Den Sensoren auf der Spur

Einen Schultag lang besuchte die Klasse 10b des Gymnasiums Marktbreit zusammen mit ihrer Physiklehrerin Frau Graf das Schülerlabor des Lehrstuhls für Physik und ihre Didaktik an der Universität Würzburg.

Auf dem Programm standen Sensoren in unterschiedlichster Form, ihre Funktionsweise und ihre Einsatzmöglichkeiten.

In Theorie und Experimenten wurden in Kleingruppen passive Infrarotsensoren, induktive Sensoren und der beispielsweise in Fahrzeugen verwendete Regensensor untersucht.

Unter Verwendung von Infrarotthermometern wurden Emissionsgrade verschiedener Materialien betrachtet und der sinnvolle Einsatz einer Rettungsdecke bei Unfällen erarbeitet genauso wie der mögliche Einsatz derselben, um Bewegungsmelder zu überlisten.

Anwendungsbeispiele für induktive Sensoren lernten die Schülerinnen und Schüler in Form der Induktionsschleifen in Fahrbahndecken, z.

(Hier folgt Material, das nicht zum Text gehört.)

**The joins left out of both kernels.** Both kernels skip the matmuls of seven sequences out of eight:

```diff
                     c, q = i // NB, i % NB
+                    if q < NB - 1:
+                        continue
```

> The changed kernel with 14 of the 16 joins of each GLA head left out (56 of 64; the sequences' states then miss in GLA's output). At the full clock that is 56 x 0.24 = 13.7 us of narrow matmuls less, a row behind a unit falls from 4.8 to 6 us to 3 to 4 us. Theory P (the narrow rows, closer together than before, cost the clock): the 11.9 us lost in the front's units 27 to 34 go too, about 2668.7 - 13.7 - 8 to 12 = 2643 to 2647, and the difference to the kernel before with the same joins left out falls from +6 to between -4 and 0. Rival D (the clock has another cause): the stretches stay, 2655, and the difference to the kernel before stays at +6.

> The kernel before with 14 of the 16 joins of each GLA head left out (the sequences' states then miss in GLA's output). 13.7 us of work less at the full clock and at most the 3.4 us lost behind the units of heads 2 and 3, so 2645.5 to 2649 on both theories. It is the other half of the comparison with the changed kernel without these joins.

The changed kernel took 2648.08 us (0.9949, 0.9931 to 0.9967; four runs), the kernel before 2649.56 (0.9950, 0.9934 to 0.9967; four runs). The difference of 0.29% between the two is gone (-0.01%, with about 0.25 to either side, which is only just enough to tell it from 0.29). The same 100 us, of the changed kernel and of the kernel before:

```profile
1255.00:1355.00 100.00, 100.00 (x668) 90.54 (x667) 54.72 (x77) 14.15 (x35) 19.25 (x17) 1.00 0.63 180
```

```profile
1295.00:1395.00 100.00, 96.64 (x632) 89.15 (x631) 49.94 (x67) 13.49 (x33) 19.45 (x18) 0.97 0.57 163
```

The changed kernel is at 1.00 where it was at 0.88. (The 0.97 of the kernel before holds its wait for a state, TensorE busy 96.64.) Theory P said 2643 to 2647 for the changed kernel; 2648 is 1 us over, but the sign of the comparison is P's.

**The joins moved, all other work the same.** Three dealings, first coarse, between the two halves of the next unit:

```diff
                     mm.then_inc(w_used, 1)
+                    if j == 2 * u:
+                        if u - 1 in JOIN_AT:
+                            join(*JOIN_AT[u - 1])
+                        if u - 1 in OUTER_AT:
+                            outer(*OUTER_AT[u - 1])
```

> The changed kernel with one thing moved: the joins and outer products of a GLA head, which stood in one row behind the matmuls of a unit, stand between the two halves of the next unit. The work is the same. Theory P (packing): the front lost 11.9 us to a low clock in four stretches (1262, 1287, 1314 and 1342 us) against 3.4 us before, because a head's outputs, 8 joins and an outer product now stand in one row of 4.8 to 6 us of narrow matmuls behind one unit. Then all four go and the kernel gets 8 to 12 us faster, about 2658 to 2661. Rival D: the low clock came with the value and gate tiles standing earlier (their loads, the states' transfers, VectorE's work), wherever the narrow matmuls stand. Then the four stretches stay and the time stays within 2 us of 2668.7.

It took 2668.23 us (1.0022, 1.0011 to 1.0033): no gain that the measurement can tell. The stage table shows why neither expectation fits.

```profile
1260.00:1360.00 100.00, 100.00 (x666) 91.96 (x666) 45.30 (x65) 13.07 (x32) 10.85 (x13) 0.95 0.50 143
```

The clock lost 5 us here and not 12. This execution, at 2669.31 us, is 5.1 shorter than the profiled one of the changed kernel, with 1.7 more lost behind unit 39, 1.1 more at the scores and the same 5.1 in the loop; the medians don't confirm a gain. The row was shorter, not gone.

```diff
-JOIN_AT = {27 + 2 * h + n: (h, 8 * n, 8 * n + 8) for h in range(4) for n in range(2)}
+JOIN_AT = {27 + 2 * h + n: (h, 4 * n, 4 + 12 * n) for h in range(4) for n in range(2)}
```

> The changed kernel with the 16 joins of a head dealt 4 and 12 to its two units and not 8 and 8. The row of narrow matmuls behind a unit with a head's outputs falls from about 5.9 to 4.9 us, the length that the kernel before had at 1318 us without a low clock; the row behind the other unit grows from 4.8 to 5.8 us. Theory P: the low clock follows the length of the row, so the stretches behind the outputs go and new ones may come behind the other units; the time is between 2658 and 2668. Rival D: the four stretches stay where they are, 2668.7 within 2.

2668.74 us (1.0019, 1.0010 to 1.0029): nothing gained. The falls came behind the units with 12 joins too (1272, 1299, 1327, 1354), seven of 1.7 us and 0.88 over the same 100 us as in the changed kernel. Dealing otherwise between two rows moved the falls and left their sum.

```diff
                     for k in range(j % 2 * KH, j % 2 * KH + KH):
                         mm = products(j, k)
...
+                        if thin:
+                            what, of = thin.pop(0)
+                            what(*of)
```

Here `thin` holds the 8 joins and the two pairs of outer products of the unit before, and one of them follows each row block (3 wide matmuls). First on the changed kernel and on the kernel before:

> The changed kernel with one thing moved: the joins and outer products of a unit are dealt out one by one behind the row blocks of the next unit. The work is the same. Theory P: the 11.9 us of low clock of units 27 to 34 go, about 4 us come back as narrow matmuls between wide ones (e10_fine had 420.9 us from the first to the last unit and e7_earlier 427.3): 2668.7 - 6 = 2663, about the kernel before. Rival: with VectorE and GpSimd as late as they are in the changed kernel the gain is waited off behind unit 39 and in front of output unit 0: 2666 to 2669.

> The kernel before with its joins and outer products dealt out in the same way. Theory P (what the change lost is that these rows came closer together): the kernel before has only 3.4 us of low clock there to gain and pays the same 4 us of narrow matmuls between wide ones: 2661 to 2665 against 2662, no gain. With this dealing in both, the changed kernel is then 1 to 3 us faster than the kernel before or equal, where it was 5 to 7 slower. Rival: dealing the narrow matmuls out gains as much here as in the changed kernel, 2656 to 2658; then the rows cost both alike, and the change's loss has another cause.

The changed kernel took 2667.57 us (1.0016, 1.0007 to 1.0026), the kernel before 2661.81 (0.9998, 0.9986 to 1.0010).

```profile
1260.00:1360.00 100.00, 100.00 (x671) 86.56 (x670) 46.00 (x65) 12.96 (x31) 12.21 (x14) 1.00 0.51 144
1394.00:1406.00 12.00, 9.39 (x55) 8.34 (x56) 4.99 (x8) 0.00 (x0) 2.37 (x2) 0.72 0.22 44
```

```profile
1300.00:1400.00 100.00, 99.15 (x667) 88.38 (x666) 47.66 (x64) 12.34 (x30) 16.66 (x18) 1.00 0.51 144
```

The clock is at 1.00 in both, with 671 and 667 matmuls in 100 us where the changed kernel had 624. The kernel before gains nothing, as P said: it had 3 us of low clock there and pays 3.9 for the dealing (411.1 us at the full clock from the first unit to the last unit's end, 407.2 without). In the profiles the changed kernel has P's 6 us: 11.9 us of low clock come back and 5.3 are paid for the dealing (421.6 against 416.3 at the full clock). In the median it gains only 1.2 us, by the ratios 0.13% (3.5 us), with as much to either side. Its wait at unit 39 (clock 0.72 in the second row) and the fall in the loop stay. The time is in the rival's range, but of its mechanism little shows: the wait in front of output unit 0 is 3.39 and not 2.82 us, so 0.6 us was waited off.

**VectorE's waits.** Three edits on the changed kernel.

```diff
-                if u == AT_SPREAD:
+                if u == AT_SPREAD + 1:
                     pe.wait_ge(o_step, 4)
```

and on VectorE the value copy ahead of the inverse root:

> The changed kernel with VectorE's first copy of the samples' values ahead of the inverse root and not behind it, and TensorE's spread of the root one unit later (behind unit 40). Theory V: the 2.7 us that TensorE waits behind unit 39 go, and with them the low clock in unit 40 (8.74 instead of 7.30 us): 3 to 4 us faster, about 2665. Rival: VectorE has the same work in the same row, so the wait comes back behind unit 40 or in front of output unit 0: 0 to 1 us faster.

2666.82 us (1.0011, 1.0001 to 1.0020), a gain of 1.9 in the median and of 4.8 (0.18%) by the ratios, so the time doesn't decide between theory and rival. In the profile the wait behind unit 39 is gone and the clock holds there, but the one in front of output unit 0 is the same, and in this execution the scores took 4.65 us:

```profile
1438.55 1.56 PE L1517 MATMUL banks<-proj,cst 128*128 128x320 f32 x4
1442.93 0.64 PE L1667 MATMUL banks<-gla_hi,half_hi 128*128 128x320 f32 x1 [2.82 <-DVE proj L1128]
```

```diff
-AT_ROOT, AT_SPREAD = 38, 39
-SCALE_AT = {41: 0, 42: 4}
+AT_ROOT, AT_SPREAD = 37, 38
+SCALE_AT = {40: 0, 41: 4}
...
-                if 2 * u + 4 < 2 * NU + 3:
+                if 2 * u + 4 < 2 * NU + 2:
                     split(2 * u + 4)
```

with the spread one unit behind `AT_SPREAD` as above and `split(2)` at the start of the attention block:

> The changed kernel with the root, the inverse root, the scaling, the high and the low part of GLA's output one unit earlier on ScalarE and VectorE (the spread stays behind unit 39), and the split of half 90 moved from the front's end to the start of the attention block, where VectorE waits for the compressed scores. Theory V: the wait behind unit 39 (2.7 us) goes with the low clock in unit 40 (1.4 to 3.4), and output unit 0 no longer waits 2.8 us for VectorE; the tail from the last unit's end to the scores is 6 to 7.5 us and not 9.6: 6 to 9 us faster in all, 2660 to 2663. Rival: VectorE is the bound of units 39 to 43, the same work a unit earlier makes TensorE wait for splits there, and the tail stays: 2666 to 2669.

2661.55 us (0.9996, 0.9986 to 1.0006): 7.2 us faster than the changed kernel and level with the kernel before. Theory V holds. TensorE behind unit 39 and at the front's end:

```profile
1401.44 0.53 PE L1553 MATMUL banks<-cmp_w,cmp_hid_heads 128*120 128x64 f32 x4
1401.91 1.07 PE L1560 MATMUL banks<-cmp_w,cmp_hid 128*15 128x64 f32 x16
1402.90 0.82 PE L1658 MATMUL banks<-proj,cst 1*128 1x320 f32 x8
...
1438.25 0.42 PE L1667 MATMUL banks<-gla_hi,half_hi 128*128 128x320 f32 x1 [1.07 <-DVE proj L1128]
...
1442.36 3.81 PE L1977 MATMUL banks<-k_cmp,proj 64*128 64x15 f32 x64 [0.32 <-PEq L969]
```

B. zur Ampelsteuerung, kennen. Das Prinzip des Fahrradtachos und das des Tonabnehmers bei E-Gitarren wurde experimentell hergeleitet.

Im dritten Teilbereich „bauten“ die Kleingruppen nach einer kurzen Einführung in das Gesetz von Snellius selbst unter Verwendung eines Lichtsensors einen funktionstüchtigen Regensensor und testeten diesen anschließend mit einer Regensimulation und einem entsprechend angepassten Messprogramm.

Bei der Kurzabstimmung in der Abschlussbesprechung mit Herrn Joa-Giegerich, dem Leiter des „Sensoren-Schülerlabors“, zeigten dann die reihenweise hochgereckten Daumen der Schülerinnen und Schüler auch die durchweg sehr positive Resonanz und viele äußerten sich dahingehend, dass ein Besuch im Schülerlabor auf jeden Fall ein großer Gewinn sei und es viel Spaß mache, die „Uni mal von innen zu sehen“.